The need for explicability is not new! Charles Peirce, an American philosopher and logician, introduced abductive reasoning, i.e. the search for explanations.
How to explain the decisions made by AI algorithms?
Many methods used in symbolic AI, which are based on the modeling of knowledge with approaches such as logic, symbolic learning, etc., are said to be “explicable in essence”, because the sequence of reasoning, which leads to a decision, is identified. But this is only partially true, because if the problem posed becomes too large, with a large number of logical formulas, very complex decision trees, very numerous association rules, the explanation becomes difficult.
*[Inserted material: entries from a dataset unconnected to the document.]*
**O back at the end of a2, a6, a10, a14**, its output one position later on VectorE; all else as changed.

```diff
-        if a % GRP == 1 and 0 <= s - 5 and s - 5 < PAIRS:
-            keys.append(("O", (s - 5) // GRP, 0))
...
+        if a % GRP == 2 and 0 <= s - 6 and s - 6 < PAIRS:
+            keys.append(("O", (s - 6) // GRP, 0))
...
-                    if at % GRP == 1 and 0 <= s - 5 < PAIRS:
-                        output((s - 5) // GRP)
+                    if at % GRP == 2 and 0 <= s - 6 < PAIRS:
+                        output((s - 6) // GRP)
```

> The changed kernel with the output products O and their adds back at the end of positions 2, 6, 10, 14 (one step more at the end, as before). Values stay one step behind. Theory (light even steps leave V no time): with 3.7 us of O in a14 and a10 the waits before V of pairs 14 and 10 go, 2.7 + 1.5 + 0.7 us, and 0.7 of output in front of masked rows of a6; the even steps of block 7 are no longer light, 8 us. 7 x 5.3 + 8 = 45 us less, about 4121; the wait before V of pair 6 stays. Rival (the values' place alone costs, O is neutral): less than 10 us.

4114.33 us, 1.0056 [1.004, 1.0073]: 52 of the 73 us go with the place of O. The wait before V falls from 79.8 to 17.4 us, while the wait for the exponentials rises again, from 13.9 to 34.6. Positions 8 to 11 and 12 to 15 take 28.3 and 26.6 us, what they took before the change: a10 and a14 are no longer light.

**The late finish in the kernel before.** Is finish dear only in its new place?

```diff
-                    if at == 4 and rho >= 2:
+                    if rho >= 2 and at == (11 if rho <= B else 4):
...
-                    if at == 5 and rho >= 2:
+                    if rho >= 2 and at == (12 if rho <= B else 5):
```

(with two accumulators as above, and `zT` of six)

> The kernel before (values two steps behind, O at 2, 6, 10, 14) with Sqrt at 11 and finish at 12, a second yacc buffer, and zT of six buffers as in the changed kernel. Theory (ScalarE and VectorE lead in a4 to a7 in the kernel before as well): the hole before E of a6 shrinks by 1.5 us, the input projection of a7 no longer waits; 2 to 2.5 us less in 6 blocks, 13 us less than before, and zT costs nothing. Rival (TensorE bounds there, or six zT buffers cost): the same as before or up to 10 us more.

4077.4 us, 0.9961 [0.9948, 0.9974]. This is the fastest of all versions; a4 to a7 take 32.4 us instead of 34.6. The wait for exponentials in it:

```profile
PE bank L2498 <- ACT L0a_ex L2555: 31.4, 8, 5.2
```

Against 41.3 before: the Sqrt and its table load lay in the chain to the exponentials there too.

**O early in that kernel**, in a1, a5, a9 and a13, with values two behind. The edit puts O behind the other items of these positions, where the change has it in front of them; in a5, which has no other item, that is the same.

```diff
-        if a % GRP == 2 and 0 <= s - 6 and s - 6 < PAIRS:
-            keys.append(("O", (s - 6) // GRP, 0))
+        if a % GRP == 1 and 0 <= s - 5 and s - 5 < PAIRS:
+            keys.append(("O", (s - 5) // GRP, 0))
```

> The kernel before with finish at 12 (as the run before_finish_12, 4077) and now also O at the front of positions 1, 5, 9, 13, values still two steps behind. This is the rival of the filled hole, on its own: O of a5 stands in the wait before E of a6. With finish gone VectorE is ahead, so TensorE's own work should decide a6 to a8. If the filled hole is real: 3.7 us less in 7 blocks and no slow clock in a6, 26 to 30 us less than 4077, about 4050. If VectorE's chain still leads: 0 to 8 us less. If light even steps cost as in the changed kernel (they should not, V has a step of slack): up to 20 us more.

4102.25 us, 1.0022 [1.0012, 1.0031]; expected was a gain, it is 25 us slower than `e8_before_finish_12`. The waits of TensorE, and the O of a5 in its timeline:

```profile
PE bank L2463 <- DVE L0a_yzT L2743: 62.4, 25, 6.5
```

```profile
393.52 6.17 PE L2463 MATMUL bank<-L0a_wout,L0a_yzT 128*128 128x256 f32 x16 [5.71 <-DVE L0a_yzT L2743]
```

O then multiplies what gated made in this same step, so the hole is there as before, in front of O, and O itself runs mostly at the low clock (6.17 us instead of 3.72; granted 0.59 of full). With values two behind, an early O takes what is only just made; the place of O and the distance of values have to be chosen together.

The question of explicability is all the more relevant today that the second paradigm of AI, the statistical approaches to AI, has come back to the forefront in recent years. While symbolic AI is based on rules and reproduces human reasoning, statistical approaches to AI rely on statistical learning methods, in particular artificial neural networks that are trained on large volumes of data. These approaches are part of machine learning including deep learning (DL) — although not the only one. It is very difficult to extract and express the rules of what neural networks do, which start from data.
Deep learning is a sub-branch of machine learning (ML) that mimics the functioning of the human brain during data processing. It allows machines to learn without human supervision. It gives the ability to understand spoken words and what’s behind them, translate, identify objects and make informed decisions.
Despite being a branch of machine learning, DL systems do not have limited learning capabilities like traditional ML algorithms. Instead, DL systems can continually improve their abilities beyond imagination as they are fed larger and more consistent data.
How to explain an AI decision?
First of all, it is necessary to define what to explain, for whom, how and why… The choice of explainability tools or methods depends on the answer given to these questions.
For neural networks, it is possible to answer them at the level of the data used, at the level of the functioning of the network itself or at the level of the result produced.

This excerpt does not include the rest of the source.